Ripan Malhi, of the University of Illinois, and colleagues proposed the Bergingian standstill model in 2007, but Dr. Malhi isn’t so sure this new evidence is conclusive.

“It’s valuable information,” he told The New York Times, “but it’s a little bit late to be extremely informative to let us know if the Beringian Standstill hypothesis holds.”

Unfortunately, most of Beringia is now under water, limiting potential for more archeological finds.

But O’Rourke thinks these specimens are still valuable. The community that buried them “may well be a remnant of that original Beringian group. It may give us a snapshot of that earlier time,” he told the Times.

The baby bodies were placed on red ocher and surrounded by hunting darts made from antlers, the Times reports. Found beneath the burial of a seemingly cremated 3-year-old, these specimens were discovered during a dig at the Upward Sun River site, an ancient campsite about 50 miles southeast of Fairbanks, Alaska.

The infants neither shared a mother nor a later Native American lineage, so the researchers are puzzled as to why they were buried together.

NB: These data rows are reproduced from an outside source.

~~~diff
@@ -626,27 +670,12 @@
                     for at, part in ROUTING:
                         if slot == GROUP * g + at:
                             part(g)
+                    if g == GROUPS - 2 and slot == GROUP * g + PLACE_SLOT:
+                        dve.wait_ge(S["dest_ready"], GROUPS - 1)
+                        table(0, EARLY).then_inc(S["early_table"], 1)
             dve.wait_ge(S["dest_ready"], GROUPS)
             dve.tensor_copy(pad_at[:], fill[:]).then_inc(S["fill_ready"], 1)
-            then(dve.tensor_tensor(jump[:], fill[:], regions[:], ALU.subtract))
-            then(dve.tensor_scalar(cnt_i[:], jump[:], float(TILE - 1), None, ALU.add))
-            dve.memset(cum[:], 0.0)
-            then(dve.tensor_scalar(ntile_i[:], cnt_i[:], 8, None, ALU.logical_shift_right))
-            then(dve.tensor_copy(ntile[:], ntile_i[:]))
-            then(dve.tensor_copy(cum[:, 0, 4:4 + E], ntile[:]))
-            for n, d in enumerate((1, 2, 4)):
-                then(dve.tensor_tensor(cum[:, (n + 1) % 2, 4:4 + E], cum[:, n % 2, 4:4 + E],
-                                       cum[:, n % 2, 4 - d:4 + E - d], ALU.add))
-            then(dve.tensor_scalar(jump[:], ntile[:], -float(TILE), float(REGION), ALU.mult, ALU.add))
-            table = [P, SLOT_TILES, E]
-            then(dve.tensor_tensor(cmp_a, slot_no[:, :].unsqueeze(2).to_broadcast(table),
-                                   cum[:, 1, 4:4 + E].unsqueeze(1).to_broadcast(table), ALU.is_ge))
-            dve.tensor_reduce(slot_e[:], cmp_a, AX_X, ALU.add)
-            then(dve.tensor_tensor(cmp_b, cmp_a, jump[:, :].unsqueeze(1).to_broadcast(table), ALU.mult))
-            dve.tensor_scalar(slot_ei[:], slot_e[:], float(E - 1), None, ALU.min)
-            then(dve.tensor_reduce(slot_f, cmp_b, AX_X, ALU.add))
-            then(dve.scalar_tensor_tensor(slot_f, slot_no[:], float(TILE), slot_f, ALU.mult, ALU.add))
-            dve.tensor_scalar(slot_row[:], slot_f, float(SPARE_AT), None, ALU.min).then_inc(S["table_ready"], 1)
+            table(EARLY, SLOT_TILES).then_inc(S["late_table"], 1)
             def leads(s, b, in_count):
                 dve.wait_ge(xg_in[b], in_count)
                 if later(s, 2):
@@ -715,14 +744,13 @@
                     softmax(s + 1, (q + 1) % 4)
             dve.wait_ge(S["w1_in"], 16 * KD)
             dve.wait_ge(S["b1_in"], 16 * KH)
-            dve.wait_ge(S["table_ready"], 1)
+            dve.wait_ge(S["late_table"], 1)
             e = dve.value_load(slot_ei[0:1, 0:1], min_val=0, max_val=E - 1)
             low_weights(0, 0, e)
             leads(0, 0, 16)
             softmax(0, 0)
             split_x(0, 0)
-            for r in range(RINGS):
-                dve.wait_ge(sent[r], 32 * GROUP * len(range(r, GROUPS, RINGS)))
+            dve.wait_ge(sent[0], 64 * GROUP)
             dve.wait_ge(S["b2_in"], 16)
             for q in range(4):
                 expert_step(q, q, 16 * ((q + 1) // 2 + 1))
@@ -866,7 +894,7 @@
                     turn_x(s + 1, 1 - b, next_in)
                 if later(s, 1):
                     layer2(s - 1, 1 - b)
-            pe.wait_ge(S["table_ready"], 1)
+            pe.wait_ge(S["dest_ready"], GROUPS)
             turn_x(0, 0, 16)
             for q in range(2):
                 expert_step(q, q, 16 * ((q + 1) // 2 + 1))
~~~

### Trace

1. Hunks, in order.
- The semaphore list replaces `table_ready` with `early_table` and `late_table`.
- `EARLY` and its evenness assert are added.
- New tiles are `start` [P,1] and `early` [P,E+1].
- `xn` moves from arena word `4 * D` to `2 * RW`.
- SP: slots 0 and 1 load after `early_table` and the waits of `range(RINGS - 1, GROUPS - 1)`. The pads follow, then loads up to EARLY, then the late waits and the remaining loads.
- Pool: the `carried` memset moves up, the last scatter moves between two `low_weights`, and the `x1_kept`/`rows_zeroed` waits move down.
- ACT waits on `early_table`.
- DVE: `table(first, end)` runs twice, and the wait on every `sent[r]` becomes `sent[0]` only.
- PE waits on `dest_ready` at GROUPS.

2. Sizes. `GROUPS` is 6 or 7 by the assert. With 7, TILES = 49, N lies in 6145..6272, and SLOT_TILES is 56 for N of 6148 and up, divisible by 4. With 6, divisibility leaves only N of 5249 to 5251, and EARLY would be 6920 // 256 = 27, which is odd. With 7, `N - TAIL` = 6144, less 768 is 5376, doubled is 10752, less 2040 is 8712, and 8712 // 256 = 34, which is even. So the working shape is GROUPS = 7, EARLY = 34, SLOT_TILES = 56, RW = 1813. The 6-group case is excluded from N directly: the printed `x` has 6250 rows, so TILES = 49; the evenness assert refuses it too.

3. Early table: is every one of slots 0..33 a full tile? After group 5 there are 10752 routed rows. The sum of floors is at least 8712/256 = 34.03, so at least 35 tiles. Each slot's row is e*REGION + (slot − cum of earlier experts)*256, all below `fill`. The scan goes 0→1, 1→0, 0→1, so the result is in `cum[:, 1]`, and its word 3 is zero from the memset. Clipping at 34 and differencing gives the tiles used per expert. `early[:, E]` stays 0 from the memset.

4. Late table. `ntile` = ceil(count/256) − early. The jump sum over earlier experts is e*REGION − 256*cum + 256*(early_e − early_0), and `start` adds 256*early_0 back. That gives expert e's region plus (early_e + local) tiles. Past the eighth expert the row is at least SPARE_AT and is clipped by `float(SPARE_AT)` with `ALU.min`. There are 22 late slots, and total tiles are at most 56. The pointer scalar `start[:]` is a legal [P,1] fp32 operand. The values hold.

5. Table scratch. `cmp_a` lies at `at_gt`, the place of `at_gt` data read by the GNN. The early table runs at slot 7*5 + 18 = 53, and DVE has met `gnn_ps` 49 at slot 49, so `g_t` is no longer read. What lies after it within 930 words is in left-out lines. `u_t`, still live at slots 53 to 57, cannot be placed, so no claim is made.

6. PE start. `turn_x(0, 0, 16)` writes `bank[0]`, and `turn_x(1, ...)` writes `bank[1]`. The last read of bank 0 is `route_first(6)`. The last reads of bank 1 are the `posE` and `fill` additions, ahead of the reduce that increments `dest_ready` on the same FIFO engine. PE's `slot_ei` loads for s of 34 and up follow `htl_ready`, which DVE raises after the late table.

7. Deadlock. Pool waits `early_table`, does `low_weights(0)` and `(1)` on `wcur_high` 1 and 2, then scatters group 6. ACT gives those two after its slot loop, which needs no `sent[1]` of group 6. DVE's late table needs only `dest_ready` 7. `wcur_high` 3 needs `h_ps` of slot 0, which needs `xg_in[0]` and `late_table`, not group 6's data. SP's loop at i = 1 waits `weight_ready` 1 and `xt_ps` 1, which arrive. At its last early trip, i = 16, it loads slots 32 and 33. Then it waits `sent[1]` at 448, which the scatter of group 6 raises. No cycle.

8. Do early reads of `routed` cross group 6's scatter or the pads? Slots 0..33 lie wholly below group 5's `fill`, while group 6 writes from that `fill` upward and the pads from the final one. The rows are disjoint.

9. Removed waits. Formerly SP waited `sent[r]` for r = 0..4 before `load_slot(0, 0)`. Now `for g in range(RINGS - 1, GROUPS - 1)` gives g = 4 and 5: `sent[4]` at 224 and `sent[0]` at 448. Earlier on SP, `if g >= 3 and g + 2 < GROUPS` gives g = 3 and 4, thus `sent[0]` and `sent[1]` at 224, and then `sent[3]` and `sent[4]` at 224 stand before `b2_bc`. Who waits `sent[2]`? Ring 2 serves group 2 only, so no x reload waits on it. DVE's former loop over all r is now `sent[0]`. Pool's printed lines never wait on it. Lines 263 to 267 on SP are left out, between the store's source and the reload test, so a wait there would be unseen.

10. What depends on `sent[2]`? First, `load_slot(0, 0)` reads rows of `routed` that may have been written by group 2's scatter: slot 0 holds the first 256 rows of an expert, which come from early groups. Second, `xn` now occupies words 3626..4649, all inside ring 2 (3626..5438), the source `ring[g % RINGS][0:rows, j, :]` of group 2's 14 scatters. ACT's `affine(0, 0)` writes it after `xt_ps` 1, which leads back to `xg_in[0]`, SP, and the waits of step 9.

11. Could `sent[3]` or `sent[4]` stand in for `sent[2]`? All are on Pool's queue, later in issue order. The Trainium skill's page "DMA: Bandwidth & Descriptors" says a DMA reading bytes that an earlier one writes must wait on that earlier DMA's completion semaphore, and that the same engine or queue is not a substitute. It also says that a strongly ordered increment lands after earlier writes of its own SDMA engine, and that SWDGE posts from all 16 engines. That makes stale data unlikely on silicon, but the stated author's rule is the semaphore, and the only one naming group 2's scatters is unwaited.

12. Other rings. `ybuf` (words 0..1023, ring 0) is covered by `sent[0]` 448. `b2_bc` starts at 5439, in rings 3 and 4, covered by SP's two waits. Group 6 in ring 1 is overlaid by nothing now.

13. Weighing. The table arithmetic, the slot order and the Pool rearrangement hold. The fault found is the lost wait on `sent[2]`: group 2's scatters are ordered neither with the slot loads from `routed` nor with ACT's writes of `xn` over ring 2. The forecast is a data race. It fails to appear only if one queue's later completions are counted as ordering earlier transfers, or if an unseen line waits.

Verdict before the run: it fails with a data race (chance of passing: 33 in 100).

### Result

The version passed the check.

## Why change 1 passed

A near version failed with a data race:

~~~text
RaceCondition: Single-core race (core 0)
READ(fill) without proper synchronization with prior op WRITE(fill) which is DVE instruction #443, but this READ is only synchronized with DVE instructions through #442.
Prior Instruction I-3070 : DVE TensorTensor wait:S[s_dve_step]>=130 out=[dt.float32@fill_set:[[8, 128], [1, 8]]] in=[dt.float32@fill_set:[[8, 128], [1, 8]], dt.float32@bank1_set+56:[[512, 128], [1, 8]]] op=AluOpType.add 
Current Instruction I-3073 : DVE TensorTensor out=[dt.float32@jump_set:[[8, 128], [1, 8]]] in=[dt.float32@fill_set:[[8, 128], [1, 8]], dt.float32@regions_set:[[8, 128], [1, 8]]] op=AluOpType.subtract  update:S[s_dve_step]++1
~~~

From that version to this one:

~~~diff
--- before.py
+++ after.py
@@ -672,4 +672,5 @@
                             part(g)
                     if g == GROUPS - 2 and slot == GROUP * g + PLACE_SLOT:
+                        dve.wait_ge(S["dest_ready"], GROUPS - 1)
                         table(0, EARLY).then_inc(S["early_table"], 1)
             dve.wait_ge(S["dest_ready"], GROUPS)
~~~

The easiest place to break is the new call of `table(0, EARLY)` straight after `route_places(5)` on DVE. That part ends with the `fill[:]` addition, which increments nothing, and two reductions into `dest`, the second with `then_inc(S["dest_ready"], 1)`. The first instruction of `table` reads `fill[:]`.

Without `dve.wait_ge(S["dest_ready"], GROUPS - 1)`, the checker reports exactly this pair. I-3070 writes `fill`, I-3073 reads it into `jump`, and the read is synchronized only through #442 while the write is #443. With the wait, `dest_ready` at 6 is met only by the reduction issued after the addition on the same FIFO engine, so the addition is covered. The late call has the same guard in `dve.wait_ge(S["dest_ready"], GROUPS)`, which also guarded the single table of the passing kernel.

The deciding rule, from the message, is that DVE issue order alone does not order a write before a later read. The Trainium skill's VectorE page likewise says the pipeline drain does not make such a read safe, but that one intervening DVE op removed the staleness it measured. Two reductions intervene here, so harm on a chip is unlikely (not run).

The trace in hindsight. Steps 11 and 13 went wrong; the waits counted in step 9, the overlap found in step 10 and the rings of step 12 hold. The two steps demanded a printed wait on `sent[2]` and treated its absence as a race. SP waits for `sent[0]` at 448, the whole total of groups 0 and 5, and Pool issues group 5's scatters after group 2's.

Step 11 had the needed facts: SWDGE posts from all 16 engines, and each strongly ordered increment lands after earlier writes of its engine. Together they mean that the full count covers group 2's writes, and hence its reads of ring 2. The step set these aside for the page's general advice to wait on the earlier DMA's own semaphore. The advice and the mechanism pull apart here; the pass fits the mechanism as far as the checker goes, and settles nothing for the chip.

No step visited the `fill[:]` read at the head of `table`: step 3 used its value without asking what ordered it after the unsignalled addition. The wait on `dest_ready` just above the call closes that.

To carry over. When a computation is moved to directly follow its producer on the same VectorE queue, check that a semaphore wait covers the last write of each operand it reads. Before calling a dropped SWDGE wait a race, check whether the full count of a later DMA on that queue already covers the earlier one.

“It’s not common to find infants buried together that are not related maternally,” O'Rourke said in the news release. “It raises questions about the social structure and mortuary practices of these early people.” Perhaps the babies shared a father.

One thing is for sure from this research, said Ted Goebel, an archeologist at Texas A&M University. Humans walked their way into the Americas.

“It nails it shut that without question,” he told The Salt Lake Tribune. “The earliest Native Americans came from the Bering land bridge.”